Originally an eastern county of the kingdom of León, in the 11th century Castile became an independent realm with its capital at Burgos. The County of Castile, which originally included most of Burgos and parts of Vizcaya, Álava, Cantabria and La Rioja.,[2] became the leading force in the northern Christian states' 800-year Reconquista ("reconquest") of central and southern Spain from the Moorish rulers who had dominated most of the peninsula since the early 8th century.

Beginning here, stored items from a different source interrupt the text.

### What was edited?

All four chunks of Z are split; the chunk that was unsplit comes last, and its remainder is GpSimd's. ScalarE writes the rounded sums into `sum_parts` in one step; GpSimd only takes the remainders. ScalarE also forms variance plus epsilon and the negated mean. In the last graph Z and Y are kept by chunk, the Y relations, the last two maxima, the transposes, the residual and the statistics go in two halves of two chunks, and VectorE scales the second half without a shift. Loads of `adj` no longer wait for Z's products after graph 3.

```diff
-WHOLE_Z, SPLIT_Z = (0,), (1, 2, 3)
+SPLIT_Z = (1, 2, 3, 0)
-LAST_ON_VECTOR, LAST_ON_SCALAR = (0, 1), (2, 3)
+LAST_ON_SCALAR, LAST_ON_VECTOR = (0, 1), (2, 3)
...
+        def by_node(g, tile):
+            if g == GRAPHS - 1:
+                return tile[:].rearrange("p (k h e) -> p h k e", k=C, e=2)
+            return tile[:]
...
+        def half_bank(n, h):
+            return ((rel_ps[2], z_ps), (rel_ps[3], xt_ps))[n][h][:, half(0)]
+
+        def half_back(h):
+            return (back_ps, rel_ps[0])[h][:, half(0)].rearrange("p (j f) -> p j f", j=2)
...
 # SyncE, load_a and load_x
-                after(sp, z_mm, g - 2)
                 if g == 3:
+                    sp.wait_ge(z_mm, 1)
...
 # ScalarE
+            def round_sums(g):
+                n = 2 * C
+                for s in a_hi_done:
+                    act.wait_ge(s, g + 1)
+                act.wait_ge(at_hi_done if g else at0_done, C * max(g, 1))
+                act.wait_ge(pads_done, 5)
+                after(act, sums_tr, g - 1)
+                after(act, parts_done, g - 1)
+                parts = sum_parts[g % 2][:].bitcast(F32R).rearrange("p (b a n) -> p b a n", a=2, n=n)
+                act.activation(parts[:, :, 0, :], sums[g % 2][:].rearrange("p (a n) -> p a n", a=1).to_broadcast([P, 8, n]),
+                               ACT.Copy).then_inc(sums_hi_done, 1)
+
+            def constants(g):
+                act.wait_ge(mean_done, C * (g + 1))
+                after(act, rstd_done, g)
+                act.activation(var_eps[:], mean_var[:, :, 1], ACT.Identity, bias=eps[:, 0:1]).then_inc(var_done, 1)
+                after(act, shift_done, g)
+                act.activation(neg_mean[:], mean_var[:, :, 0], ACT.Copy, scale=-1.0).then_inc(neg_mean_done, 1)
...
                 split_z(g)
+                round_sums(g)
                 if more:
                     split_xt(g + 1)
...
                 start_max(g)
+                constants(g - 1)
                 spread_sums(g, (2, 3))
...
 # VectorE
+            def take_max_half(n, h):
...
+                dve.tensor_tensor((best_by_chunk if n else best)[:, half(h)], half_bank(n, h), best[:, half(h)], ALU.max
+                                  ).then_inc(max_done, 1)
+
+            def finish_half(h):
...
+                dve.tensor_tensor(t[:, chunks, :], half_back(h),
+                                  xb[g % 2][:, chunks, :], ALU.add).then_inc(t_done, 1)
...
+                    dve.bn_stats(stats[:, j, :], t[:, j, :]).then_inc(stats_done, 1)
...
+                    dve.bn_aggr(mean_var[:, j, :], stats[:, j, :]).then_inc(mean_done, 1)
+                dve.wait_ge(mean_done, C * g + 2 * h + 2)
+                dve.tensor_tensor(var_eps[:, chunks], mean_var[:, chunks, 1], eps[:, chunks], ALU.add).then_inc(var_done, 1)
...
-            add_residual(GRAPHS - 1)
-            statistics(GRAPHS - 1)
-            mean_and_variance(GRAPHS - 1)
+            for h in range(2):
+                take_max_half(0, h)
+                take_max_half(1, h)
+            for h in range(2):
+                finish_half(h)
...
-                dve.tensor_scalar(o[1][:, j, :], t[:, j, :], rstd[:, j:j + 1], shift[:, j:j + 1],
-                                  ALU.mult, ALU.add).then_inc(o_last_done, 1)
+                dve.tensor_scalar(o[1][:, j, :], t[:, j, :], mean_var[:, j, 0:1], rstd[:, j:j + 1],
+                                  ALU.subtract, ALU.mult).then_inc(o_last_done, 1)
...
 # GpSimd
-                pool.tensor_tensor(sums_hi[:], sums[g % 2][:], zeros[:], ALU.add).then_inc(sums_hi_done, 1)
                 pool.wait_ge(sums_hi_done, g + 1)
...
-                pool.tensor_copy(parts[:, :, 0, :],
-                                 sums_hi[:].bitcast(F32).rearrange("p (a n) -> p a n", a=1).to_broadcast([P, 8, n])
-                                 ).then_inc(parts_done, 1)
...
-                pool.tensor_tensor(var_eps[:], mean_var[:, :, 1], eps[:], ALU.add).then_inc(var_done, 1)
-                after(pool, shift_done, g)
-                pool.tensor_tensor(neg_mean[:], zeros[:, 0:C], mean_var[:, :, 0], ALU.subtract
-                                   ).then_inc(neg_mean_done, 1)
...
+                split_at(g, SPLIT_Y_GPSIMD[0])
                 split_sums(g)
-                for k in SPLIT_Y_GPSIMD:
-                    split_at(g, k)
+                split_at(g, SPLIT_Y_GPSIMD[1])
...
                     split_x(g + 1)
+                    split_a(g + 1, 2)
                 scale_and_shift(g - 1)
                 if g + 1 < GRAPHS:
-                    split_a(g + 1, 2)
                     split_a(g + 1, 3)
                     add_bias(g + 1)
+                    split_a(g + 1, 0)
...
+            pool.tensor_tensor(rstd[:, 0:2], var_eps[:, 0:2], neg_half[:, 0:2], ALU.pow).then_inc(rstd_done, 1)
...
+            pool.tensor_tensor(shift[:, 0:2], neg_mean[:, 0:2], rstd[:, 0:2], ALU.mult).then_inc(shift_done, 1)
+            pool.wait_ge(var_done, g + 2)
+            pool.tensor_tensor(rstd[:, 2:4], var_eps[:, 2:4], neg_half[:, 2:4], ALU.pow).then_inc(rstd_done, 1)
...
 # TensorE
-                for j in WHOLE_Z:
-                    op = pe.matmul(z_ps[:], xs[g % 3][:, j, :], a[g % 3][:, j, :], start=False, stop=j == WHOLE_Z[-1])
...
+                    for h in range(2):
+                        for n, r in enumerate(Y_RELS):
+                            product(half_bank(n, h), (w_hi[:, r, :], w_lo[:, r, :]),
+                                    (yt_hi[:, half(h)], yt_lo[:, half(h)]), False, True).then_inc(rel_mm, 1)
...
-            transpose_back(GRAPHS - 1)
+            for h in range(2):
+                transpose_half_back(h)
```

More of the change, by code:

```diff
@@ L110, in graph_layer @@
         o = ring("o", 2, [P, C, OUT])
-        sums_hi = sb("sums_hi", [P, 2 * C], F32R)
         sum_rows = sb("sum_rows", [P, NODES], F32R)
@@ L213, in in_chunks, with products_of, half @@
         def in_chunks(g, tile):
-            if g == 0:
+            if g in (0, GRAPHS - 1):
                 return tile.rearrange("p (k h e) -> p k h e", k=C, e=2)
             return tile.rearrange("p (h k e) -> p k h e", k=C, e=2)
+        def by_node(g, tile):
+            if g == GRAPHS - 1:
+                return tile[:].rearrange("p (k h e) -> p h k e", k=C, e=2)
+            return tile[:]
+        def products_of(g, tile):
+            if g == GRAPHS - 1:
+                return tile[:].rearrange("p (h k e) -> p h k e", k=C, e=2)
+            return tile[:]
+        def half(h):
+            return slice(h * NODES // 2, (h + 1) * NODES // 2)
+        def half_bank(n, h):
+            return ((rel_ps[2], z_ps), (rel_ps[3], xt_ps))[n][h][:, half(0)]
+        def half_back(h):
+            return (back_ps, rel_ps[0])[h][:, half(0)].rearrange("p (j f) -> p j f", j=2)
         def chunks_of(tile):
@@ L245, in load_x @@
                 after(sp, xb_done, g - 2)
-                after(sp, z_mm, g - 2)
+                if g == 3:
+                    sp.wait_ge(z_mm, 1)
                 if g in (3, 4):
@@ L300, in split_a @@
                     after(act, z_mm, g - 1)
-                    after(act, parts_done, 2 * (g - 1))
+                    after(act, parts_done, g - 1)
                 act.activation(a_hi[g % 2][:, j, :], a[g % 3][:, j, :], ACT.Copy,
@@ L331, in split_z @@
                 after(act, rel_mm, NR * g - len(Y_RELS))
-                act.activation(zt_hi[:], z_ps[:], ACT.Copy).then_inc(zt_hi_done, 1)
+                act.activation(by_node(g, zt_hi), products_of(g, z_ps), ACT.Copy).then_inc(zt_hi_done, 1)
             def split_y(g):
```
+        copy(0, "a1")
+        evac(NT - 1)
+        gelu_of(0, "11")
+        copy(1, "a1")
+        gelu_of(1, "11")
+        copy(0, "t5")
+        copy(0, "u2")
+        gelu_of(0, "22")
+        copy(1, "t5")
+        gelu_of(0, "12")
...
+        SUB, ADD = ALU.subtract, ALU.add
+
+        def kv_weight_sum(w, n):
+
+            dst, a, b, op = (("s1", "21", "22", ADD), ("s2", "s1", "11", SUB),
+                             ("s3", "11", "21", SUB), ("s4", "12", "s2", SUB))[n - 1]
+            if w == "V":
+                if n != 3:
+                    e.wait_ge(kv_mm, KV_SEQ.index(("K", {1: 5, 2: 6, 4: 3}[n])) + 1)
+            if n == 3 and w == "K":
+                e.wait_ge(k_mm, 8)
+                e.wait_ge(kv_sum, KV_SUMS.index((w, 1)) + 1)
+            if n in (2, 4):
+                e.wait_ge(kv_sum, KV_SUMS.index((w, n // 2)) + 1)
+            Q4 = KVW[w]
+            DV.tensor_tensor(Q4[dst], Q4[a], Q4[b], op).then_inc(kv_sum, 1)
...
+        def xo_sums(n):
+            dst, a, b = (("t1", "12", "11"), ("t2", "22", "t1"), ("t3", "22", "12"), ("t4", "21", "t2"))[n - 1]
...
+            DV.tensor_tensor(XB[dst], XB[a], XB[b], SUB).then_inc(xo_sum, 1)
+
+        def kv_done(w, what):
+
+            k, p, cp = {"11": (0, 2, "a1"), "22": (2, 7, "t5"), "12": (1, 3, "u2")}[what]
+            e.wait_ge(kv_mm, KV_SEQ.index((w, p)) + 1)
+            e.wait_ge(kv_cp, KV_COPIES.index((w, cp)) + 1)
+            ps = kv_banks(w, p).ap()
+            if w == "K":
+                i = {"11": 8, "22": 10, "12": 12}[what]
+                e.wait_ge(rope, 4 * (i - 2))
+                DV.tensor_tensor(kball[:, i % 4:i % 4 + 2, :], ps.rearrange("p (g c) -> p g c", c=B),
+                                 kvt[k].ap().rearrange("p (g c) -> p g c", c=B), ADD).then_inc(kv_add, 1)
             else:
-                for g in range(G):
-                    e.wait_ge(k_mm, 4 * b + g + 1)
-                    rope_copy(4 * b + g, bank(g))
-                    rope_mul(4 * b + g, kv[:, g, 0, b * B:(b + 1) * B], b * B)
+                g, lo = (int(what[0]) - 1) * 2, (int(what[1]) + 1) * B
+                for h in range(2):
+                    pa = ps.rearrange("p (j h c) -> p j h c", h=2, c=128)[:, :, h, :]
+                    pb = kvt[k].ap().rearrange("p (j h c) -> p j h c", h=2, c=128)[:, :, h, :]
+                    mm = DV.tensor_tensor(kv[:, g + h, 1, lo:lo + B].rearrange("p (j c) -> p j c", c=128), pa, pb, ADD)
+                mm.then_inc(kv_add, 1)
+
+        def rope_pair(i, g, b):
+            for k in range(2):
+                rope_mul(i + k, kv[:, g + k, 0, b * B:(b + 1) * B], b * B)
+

The capture of Toledo in 1085 added New Castile to the crown's territories, and the battle of Las Navas de Tolosa (1212) heralded the Moors' loss of most of southern Spain. León was finally reunited with Castile in 1230, and the following decades saw the capture of Córdoba (1236), Murcia (1243) and Seville (1248). By the Treaty of Alcaçovas with Portugal on March 6, 1460, the ownership of the Canary Islands was transferred to Castile.

The dynastic union of Castile and Aragon in 1469, when Ferdinand II of Aragon wed Isabella I of Castile, would eventually lead to the formal creation of Spain as a single entity in 1516 when their grandson Charles V assumed both thrones. See List of Spanish monarchs and Kings of Spain family tree. The Muslim Kingdom of Granada (roughly encompassing the modern day provinces of Granada, Malaga and Almeria) was conquered in 1492, formally passing to the Crown of Castile in that year.

Geography

Since it lacks modern day official recognition, Castile no longer has clearly defined borders. Historically, the area consisted of the Kingdom of Castile. After the kingdom merged with its neighbours to become the Crown of Castile and later the Kingdom of Spain, when it united with the Crown of Aragon and the Kingdom of Navarre, the definition of what constituted Castile gradually began to change. Its historical capital was Burgos. In modern Spain, it is generally considered to comprise Castile and León and Castile–La Mancha, with Madrid as its centre. West Castile and León, Albacete, Cantabria and La Rioja are sometimes included in the definition (controversial for historical, political, and cultural reasons).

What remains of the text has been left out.